Journaling is a safe way for your child to express ideas and feelings.

Remember the journal you had as a tween? You probably called it a diary. It was most likely vinyl, padded, had some type of cute, cuddly animal on the cover, and came with a lock and key.

Diaries have always been part of our teen culture. Popular fiction books that carry diary themes line kids’ bookshelves—Diary of a Wimpy Kid, The Princess Diaries, and Dork Diaries, just to name a few. Some nonfiction books revolving around diaries have made enormous historical impact, such as The Diary of Anne Frank. For generations, we’ve been journaling about our lives as a way to express ideas and thoughts in a safe and non-judgmental way.

Terrie Nathan, the author of Strong Girl Spirit and a motivational speaker in Hampton Roads, says journaling has always been important to her. She feels like something is missing when she doesn’t have time to journal.

“I’ve been journaling since I was in middle school,” Terrie said. “That was a long, long time ago. I now have two granddaughters in middle school! Writing for me has always been a way to stay grounded and grow as a person. There’s nothing like giving yourself kind words and positive messages from hand to paper. I’ve come to realize that it’s hard for most people to be kind to themselves, and journaling can be the first step to starting that practice.”  

Terrie will be giving a presentation and talking about her book, Strong Girl Spirit, at two upcoming events being hosted by Girl Scouts of the Colonial Coast. The free events, Be Brave, Be Bold, Raise Your Hand, will take place Saturday, Sept. 28 from noon to 3 p.m. at Pembroke Mall in Virginia Beach and Sunday, Sept. 29 from 1-3 p.m. at Newport News Main Library.    

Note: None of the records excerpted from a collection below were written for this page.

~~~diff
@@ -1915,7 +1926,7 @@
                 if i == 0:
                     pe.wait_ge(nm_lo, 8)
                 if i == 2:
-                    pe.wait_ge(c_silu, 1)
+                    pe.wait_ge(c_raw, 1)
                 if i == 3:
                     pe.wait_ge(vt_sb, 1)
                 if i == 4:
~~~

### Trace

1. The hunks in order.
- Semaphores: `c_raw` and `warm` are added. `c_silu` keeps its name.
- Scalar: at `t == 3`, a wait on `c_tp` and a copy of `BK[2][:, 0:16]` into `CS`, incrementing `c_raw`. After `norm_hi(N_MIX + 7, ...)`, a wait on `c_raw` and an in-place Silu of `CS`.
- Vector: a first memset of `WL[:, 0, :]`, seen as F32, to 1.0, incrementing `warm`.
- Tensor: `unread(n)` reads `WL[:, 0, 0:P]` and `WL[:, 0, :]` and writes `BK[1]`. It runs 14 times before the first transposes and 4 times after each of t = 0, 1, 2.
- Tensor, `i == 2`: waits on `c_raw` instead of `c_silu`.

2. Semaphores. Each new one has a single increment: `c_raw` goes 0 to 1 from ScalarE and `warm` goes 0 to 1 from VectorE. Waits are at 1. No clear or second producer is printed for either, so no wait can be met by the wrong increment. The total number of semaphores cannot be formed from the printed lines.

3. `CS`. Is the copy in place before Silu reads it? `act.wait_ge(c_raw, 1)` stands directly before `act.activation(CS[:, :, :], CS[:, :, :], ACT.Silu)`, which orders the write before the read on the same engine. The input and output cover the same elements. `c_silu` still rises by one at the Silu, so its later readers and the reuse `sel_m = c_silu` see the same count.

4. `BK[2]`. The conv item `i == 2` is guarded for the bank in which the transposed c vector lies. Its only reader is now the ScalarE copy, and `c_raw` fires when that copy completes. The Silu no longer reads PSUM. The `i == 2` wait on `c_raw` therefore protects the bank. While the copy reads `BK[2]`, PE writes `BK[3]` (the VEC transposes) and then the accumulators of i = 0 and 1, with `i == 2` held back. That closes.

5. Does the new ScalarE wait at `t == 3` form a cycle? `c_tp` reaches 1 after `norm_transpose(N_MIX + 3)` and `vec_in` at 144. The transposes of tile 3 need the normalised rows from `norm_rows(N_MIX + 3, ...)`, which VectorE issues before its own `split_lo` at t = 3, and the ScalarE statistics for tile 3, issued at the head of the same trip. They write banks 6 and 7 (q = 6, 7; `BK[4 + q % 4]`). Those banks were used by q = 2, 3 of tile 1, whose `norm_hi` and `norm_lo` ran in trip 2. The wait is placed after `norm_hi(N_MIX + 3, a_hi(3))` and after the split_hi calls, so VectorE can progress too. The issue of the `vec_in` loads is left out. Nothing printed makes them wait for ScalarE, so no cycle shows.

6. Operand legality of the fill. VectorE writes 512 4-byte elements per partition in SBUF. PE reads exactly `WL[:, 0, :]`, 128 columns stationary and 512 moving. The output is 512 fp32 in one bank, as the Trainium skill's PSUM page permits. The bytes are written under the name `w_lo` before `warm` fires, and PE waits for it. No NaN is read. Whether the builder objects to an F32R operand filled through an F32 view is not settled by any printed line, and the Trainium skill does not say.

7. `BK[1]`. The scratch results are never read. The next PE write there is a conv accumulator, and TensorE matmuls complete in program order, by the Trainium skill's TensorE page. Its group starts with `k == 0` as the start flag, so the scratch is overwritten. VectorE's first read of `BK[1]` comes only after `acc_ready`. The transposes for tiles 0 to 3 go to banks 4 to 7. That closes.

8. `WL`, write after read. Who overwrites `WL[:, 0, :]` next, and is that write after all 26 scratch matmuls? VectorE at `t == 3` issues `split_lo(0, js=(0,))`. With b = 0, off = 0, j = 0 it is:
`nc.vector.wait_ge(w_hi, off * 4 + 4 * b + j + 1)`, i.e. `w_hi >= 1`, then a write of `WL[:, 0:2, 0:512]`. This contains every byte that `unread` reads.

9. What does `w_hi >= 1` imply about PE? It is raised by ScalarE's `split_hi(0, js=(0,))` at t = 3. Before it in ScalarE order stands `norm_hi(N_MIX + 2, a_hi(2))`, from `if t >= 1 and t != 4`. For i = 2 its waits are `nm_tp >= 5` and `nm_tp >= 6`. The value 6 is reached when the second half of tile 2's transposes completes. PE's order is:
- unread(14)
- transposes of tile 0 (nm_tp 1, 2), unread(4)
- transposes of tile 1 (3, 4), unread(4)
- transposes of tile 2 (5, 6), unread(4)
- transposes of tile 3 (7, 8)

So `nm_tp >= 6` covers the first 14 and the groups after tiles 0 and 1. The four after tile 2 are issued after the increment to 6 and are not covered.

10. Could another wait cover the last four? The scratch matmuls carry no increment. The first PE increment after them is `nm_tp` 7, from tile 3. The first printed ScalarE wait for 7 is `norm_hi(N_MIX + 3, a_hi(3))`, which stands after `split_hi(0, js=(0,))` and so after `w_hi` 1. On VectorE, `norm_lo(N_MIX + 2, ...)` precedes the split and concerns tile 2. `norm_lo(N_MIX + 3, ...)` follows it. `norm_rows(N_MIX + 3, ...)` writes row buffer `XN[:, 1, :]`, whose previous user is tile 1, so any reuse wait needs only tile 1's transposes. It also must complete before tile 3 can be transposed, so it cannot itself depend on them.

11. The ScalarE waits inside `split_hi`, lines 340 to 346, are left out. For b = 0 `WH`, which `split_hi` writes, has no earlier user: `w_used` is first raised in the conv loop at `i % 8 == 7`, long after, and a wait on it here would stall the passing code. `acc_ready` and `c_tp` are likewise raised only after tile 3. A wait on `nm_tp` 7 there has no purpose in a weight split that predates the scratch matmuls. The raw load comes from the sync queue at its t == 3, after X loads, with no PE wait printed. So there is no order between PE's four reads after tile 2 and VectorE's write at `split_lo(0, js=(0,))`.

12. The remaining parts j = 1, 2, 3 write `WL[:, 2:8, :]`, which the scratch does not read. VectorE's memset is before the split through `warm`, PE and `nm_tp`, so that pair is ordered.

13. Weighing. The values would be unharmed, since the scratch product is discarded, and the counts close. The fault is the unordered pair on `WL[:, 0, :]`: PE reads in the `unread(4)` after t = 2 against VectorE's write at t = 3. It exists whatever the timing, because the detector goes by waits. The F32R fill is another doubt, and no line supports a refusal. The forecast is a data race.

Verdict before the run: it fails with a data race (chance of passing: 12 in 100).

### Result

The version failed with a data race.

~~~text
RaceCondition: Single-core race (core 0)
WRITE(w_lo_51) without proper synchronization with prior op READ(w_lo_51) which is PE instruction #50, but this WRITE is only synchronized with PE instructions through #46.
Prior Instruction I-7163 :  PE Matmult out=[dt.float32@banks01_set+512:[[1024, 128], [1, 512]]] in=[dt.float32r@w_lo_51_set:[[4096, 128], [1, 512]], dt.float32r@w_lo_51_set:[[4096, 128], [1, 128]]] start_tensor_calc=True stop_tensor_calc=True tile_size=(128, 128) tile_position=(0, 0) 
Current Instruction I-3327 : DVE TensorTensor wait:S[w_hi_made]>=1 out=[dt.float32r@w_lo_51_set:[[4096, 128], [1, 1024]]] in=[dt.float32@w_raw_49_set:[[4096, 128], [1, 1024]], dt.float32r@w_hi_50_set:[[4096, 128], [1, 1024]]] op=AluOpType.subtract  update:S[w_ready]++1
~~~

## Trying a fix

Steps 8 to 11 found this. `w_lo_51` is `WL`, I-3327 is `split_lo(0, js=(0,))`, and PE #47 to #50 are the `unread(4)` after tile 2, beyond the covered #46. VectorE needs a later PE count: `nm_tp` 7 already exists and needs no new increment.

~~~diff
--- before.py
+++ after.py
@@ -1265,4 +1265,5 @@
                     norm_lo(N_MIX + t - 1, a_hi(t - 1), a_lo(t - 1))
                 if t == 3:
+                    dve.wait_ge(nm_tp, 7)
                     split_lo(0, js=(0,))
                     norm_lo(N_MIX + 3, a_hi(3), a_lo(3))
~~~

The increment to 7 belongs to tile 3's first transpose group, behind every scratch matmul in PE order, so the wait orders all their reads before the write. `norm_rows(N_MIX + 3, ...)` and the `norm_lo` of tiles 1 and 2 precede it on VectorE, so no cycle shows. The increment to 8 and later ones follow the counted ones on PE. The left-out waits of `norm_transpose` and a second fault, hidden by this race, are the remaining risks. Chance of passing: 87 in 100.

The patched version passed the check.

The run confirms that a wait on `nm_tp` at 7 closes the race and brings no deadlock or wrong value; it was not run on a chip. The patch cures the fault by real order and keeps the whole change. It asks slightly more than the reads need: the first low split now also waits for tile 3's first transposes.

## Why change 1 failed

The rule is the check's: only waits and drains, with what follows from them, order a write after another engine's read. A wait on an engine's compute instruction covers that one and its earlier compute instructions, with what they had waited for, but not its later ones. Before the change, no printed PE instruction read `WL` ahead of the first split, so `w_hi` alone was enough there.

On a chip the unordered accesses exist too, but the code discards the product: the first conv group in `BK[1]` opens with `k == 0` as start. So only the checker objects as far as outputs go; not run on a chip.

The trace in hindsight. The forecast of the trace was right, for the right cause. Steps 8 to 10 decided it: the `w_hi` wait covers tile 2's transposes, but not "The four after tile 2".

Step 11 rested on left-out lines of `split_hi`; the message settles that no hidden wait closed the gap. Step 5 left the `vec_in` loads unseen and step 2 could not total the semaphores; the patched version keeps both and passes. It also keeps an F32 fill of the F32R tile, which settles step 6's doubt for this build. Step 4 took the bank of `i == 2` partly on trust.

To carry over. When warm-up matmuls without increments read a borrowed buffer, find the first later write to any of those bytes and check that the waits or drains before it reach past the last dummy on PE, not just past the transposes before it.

Benefits of Journaling for Kids

Helps Kids Organize Thoughts and Improves Writing Skills

Just like a sport or learning an instrument, the more kids practice writing, the better they get. They learn to organize their thoughts. If they really get hooked on journaling and the writing habit, they’re likely to improve their spelling, vocabulary, and grammar. It may lead to a writing career or one that utilizes writing skills.  

That happened to Terrie. After working in the corporate world for 18 years as a human resource and training director for Dollar Tree, Terrie changed course and started a new career as an author and speaker, focusing on communicating with tween and teen girls. She says journaling honed her communication skills and helped her make many life decisions, including this one.

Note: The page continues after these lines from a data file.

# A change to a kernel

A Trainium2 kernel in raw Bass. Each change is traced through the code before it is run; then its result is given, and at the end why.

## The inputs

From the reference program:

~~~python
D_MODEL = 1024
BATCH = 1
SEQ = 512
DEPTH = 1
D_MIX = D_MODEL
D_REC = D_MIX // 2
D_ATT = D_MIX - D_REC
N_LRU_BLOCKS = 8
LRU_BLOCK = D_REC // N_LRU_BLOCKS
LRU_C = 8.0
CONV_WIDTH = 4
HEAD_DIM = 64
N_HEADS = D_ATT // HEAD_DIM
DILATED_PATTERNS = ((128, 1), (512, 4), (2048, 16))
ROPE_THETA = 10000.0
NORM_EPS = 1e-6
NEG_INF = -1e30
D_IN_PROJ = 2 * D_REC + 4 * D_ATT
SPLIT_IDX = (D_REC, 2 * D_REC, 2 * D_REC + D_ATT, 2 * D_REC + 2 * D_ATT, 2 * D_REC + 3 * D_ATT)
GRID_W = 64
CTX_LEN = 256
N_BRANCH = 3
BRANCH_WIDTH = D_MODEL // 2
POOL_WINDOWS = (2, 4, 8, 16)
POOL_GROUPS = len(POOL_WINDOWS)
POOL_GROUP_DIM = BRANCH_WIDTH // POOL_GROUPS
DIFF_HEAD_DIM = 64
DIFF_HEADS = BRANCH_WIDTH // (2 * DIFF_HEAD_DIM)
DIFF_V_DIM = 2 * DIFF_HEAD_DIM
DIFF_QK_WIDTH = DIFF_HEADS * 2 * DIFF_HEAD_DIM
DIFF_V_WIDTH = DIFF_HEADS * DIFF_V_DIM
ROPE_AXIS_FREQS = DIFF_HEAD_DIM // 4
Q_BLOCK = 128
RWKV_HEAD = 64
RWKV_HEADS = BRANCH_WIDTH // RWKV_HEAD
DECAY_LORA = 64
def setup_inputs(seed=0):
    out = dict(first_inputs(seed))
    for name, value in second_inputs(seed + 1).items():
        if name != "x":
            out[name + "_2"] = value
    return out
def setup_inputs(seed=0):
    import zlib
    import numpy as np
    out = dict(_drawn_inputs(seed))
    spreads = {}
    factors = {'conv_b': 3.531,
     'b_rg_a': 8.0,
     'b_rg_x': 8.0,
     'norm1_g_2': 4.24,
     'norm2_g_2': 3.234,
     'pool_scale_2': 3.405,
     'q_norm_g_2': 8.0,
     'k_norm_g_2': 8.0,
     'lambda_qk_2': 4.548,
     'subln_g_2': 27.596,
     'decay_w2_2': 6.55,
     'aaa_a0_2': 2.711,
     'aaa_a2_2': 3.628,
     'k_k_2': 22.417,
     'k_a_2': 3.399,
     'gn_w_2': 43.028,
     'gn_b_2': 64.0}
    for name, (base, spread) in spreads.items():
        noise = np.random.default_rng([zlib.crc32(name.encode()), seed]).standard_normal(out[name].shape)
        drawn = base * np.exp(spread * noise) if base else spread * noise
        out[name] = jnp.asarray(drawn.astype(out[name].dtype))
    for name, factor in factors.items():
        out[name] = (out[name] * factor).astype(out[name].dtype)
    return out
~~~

 “I didn’t have it easy growing up,” Terrie said. “I was the receiver of a lot of bullying. Fortunately, I had a grandmother who helped this insecure girl who lacked self-confidence thrive and see herself differently. My Grandma Ruby somehow knew what was going on with me. I would visit her often, and she would always call me her Strong Girl, and she would fill my head with encouraging words and stories of strength, which I would journal about. She taught me to use my own words to speak faith and positivity into my life.”

In her new role as a speaker, Terrie has been able to connect with many parents and teachers. She says many parents thank her for getting their daughters involved in journaling, and they say it has also served as an effective practice tool for writing which girls don’t get from writing on social media.

“Counselors, too, find journaling a good tool for kids. It is great for kids who are reluctant to speak about what’s going on in their lives,” Terrie said. “And teachers value the whole journaling concept because it can be incorporated into many different areas of learning, including math and science.”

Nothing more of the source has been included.